# [Data extracts]
▽
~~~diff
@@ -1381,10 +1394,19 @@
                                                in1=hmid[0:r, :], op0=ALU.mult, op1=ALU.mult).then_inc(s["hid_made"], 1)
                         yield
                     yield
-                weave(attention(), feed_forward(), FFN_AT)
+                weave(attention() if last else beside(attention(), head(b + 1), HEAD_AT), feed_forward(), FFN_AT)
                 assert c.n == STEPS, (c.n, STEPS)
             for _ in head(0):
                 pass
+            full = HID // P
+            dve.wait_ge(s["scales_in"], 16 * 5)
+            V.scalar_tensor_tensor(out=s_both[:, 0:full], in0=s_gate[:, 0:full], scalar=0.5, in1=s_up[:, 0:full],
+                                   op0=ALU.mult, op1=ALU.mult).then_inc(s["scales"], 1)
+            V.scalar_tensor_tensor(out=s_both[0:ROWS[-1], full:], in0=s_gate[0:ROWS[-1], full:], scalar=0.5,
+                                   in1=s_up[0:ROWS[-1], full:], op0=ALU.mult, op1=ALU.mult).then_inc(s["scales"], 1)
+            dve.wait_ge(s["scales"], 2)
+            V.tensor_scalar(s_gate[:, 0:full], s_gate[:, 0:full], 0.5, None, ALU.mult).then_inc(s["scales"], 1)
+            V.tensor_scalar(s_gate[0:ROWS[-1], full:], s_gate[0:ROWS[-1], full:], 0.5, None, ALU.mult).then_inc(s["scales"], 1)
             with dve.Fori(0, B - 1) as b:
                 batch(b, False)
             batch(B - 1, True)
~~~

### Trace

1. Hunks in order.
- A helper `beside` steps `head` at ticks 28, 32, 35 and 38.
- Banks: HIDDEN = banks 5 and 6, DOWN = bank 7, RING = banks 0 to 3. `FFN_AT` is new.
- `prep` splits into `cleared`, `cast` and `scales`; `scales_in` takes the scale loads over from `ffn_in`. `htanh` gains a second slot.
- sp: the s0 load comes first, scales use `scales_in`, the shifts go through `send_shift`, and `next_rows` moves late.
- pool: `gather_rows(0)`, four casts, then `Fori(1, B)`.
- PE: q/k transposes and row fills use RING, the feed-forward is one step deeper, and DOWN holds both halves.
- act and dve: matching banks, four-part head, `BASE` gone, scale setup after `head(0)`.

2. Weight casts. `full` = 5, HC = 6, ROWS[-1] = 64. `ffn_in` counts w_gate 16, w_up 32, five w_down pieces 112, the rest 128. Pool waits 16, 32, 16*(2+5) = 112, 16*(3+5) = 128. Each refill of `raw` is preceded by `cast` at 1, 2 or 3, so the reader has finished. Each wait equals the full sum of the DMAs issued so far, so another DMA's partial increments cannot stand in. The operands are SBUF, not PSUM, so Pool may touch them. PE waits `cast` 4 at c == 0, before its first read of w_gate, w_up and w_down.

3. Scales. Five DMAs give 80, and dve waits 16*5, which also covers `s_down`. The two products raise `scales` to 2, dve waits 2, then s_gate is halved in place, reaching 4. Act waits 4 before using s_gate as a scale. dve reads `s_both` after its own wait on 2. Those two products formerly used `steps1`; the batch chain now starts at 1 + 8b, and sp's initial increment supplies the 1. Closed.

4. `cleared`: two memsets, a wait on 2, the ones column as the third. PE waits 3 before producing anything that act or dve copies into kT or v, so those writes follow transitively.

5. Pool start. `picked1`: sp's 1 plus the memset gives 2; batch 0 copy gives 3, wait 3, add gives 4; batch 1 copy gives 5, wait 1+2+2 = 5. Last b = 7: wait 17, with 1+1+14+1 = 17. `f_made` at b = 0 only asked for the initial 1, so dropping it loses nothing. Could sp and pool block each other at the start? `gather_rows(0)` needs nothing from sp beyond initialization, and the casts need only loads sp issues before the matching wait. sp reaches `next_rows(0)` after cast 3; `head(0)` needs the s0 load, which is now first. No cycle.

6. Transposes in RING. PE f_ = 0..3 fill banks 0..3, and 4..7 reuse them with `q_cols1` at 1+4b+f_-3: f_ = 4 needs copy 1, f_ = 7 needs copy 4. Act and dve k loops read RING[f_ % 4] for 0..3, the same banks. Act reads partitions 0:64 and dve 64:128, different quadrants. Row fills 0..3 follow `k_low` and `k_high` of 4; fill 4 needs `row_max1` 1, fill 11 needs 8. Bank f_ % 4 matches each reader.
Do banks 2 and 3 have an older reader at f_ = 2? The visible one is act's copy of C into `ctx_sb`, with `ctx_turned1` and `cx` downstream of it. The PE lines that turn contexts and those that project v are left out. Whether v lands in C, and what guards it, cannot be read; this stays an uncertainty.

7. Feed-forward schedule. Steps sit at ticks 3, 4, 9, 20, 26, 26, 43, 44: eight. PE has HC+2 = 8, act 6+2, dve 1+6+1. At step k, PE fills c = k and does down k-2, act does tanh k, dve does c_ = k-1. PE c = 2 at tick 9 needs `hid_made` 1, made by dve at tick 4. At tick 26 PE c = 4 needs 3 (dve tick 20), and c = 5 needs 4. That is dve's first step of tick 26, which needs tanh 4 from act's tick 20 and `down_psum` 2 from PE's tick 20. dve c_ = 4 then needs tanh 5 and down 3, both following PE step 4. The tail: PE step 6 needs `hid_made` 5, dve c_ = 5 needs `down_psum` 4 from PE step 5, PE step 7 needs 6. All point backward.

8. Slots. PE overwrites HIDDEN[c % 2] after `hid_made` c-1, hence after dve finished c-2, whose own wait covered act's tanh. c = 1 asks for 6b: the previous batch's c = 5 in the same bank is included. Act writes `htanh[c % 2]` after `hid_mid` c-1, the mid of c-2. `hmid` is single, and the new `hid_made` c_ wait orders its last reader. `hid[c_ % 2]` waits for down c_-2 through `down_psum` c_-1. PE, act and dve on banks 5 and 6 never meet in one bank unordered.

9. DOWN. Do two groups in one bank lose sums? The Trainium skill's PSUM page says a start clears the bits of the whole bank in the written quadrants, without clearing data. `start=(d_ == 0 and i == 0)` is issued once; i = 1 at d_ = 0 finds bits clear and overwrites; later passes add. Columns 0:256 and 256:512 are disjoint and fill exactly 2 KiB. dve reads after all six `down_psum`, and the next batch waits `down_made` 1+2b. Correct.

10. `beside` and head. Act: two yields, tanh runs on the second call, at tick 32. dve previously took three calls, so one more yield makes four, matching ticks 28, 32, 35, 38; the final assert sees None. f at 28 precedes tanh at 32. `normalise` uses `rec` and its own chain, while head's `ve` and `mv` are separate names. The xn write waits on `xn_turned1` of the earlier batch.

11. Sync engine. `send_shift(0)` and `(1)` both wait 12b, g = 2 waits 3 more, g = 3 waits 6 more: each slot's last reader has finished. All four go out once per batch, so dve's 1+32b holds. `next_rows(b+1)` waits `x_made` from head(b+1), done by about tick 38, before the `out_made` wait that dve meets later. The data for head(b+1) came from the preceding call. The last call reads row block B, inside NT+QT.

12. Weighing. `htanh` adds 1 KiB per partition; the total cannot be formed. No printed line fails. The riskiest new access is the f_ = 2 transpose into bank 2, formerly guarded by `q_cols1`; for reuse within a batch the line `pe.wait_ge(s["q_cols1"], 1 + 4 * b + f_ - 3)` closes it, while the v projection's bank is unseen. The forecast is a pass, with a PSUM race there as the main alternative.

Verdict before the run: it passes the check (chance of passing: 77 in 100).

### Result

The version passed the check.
△
# [Work instruction]
Every line of the listing is to be returned exactly as written.

# [Answer]
~~~diff
@@ -1381,10 +1394,19 @@
                                                in1=hmid[0:r, :], op0=ALU.mult, op1=ALU.mult).then_inc(s["hid_made"], 1)
                         yield
                     yield
-                weave(attention(), feed_forward(), FFN_AT)
+                weave(attention() if last else beside(attention(), head(b + 1), HEAD_AT), feed_forward(), FFN_AT)
                 assert c.n == STEPS, (c.n, STEPS)
             for _ in head(0):
                 pass
+            full = HID // P
+            dve.wait_ge(s["scales_in"], 16 * 5)
+            V.scalar_tensor_tensor(out=s_both[:, 0:full], in0=s_gate[:, 0:full], scalar=0.5, in1=s_up[:, 0:full],
+                                   op0=ALU.mult, op1=ALU.mult).then_inc(s["scales"], 1)
+            V.scalar_tensor_tensor(out=s_both[0:ROWS[-1], full:], in0=s_gate[0:ROWS[-1], full:], scalar=0.5,
+                                   in1=s_up[0:ROWS[-1], full:], op0=ALU.mult, op1=ALU.mult).then_inc(s["scales"], 1)
+            dve.wait_ge(s["scales"], 2)
+            V.tensor_scalar(s_gate[:, 0:full], s_gate[:, 0:full], 0.5, None, ALU.mult).then_inc(s["scales"], 1)
+            V.tensor_scalar(s_gate[0:ROWS[-1], full:], s_gate[0:ROWS[-1], full:], 0.5, None, ALU.mult).then_inc(s["scales"], 1)
             with dve.Fori(0, B - 1) as b:
                 batch(b, False)
             batch(B - 1, True)
~~~

### Trace

1. Hunks in order.
- A helper `beside` steps `head` at ticks 28, 32, 35 and 38.
- Banks: HIDDEN = banks 5 and 6, DOWN = bank 7, RING = banks 0 to 3. `FFN_AT` is new.
- `prep` splits into `cleared`, `cast` and `scales`; `scales_in` takes the scale loads over from `ffn_in`. `htanh` gains a second slot.
- sp: the s0 load comes first, scales use `scales_in`, the shifts go through `send_shift`, and `next_rows` moves late.
- pool: `gather_rows(0)`, four casts, then `Fori(1, B)`.
- PE: q/k transposes and row fills use RING, the feed-forward is one step deeper, and DOWN holds both halves.
- act and dve: matching banks, four-part head, `BASE` gone, scale setup after `head(0)`.

2. Weight casts. `full` = 5, HC = 6, ROWS[-1] = 64. `ffn_in` counts w_gate 16, w_up 32, five w_down pieces 112, the rest 128. Pool waits 16, 32, 16*(2+5) = 112, 16*(3+5) = 128. Each refill of `raw` is preceded by `cast` at 1, 2 or 3, so the reader has finished. Each wait equals the full sum of the DMAs issued so far, so another DMA's partial increments cannot stand in. The operands are SBUF, not PSUM, so Pool may touch them. PE waits `cast` 4 at c == 0, before its first read of w_gate, w_up and w_down.

3. Scales. Five DMAs give 80, and dve waits 16*5, which also covers `s_down`. The two products raise `scales` to 2, dve waits 2, then s_gate is halved in place, reaching 4. Act waits 4 before using s_gate as a scale. dve reads `s_both` after its own wait on 2. Those two products formerly used `steps1`; the batch chain now starts at 1 + 8b, and sp's initial increment supplies the 1. Closed.

4. `cleared`: two memsets, a wait on 2, the ones column as the third. PE waits 3 before producing anything that act or dve copies into kT or v, so those writes follow transitively.

5. Pool start. `picked1`: sp's 1 plus the memset gives 2; batch 0 copy gives 3, wait 3, add gives 4; batch 1 copy gives 5, wait 1+2+2 = 5. Last b = 7: wait 17, with 1+1+14+1 = 17. `f_made` at b = 0 only asked for the initial 1, so dropping it loses nothing. Could sp and pool block each other at the start? `gather_rows(0)` needs nothing from sp beyond initialization, and the casts need only loads sp issues before the matching wait. sp reaches `next_rows(0)` after cast 3; `head(0)` needs the s0 load, which is now first. No cycle.

6. Transposes in RING. PE f_ = 0..3 fill banks 0..3, and 4..7 reuse them with `q_cols1` at 1+4b+f_-3: f_ = 4 needs copy 1, f_ = 7 needs copy 4. Act and dve k loops read RING[f_ % 4] for 0..3, the same banks. Act reads partitions 0:64 and dve 64:128, different quadrants. Row fills 0..3 follow `k_low` and `k_high` of 4; fill 4 needs `row_max1` 1, fill 11 needs 8. Bank f_ % 4 matches each reader.
Do banks 2 and 3 have an older reader at f_ = 2? The visible one is act's copy of C into `ctx_sb`, with `ctx_turned1` and `cx` downstream of it. The PE lines that turn contexts and those that project v are left out. Whether v lands in C, and what guards it, cannot be read; this stays an uncertainty.

7. Feed-forward schedule. Steps sit at ticks 3, 4, 9, 20, 26, 26, 43, 44: eight. PE has HC+2 = 8, act 6+2, dve 1+6+1. At step k, PE fills c = k and does down k-2, act does tanh k, dve does c_ = k-1. PE c = 2 at tick 9 needs `hid_made` 1, made by dve at tick 4. At tick 26 PE c = 4 needs 3 (dve tick 20), and c = 5 needs 4. That is dve's first step of tick 26, which needs tanh 4 from act's tick 20 and `down_psum` 2 from PE's tick 20. dve c_ = 4 then needs tanh 5 and down 3, both following PE step 4. The tail: PE step 6 needs `hid_made` 5, dve c_ = 5 needs `down_psum` 4 from PE step 5, PE step 7 needs 6. All point backward.

8. Slots. PE overwrites HIDDEN[c % 2] after `hid_made` c-1, hence after dve finished c-2, whose own wait covered act's tanh. c = 1 asks for 6b: the previous batch's c = 5 in the same bank is included. Act writes `htanh[c % 2]` after `hid_mid` c-1, the mid of c-2. `hmid` is single, and the new `hid_made` c_ wait orders its last reader. `hid[c_ % 2]` waits for down c_-2 through `down_psum` c_-1. PE, act and dve on banks 5 and 6 never meet in one bank unordered.

9. DOWN. Do two groups in one bank lose sums? The Trainium skill's PSUM page says a start clears the bits of the whole bank in the written quadrants, without clearing data. `start=(d_ == 0 and i == 0)` is issued once; i = 1 at d_ = 0 finds bits clear and overwrites; later passes add. Columns 0:256 and 256:512 are disjoint and fill exactly 2 KiB. dve reads after all six `down_psum`, and the next batch waits `down_made` 1+2b. Correct.

10. `beside` and head. Act: two yields, tanh runs on the second call, at tick 32. dve previously took three calls, so one more yield makes four, matching ticks 28, 32, 35, 38; the final assert sees None. f at 28 precedes tanh at 32. `normalise` uses `rec` and its own chain, while head's `ve` and `mv` are separate names. The xn write waits on `xn_turned1` of the earlier batch.

11. Sync engine. `send_shift(0)` and `(1)` both wait 12b, g = 2 waits 3 more, g = 3 waits 6 more: each slot's last reader has finished. All four go out once per batch, so dve's 1+32b holds. `next_rows(b+1)` waits `x_made` from head(b+1), done by about tick 38, before the `out_made` wait that dve meets later. The data for head(b+1) came from the preceding call. The last call reads row block B, inside NT+QT.

12. Weighing. `htanh` adds 1 KiB per partition; the total cannot be formed. No printed line fails. The riskiest new access is the f_ = 2 transpose into bank 2, formerly guarded by `q_cols1`; for reuse within a batch the line `pe.wait_ge(s["q_cols1"], 1 + 4 * b + f_ - 3)` closes it, while the v projection's bank is unseen. The forecast is a pass, with a PSUM race there as the main alternative.

Verdict before the run: it passes the check (chance of passing: 77 in 100).

### Result

The version passed the check.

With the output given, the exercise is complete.